Class overview
- Builders: Rauma Marine Constructions (Finland); Bollinger Shipyards (United States); Helsinki Shipyard (Finland); Davie Defense (United States);
- Operators: United States Coast Guard
- Preceded by: Polar Security Cutter program
- Succeeded by: Homeland Security Cutter program
- In service: 2028– (planned)
- Planned: 11
- On order: 6 (first series); 5 (second series);
- Building: 2

General characteristics (first series)
- Displacement: 8,900 long tons (9,000 t)
- Length: 328 ft (100 m)
- Beam: 67 ft (20 m)
- Draft: 21 ft (6.4 m)
- Ice class: Polar Class 4
- Installed power: 10,100 kW (13,500 hp)
- Propulsion: Diesel-electric; 7,200 kW (9,700 hp)
- Speed: 3 knots (5.6 km/h; 3.5 mph) in 4 ft (1.2 m) ice
- Range: 12,000 nautical miles (22,000 km; 14,000 mi)
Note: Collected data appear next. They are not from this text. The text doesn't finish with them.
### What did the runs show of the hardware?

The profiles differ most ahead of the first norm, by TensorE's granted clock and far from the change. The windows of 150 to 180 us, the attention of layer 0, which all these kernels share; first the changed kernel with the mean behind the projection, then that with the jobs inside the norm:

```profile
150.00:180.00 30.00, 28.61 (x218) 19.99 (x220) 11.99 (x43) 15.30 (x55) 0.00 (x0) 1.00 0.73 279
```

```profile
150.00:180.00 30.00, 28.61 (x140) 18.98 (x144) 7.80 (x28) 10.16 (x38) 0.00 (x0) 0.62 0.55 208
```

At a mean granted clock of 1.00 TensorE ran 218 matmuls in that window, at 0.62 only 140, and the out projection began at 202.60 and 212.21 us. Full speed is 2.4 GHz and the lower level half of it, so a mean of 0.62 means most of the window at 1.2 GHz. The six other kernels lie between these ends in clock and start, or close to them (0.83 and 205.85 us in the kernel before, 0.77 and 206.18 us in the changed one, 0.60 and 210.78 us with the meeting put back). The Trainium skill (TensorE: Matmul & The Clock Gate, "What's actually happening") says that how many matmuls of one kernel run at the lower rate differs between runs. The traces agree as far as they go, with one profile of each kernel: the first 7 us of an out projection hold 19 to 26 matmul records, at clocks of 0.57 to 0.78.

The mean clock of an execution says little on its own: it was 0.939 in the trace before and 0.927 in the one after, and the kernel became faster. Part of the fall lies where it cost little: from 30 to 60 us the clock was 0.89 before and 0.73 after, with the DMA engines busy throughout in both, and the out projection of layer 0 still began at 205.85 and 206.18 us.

General characteristics (second series)
- Displacement: 8,900 long tons (9,000 t)
- Length: 328 ft (99.9 m)
- Beam: 69 ft (21 m)
- Draft: 23 ft (7 m)
- Ice class: Polar Class 3
- Installed power: 21,000 kW (28,000 hp)
- Propulsion: Diesel-electric; 13,000 kW (17,000 hp)
- Speed: 16 knots (30 km/h; 18 mph) (maximum); 3 knots (5.6 km/h; 3.5 mph) in 4.9 ft (1.5 m) ice;
- Range: Over 12,000 nautical miles (22,000 km; 14,000 mi) (maximum); 6,500 nautical miles (12,000 km; 7,500 mi) at 12 knots (22 km/h; 14 mph);

= Arctic Security Cutter program =

United States Coast Guard program

The Arctic Security Cutter (ASC) program is an ongoing program to recapitalize the United States Coast Guard's ageing fleet of polar icebreakers with the construction of up to 11 new icebreakers in Finland and the United States.

== Project timeline ==

In 2007, the Transportation Research Board and National Research Council report Polar Icebreakers in a Changing World: An Assessment of U.S. Needs concluded that meeting the future polar icebreaking needs of the United States would require a minimum of three multi-mission and one single-mission icebreakers. At the time, the United States had two heavy icebreakers ( and ) and one medium icebreaker operated by the United States Coast Guard, and one dedicated icebreaking research vessel operated by the National Science Foundation (Nathaniel B. Palmer). The heavy icebreakers were identified as being at the end of their service life and USCGC Polar Star had been placed in caretaker status.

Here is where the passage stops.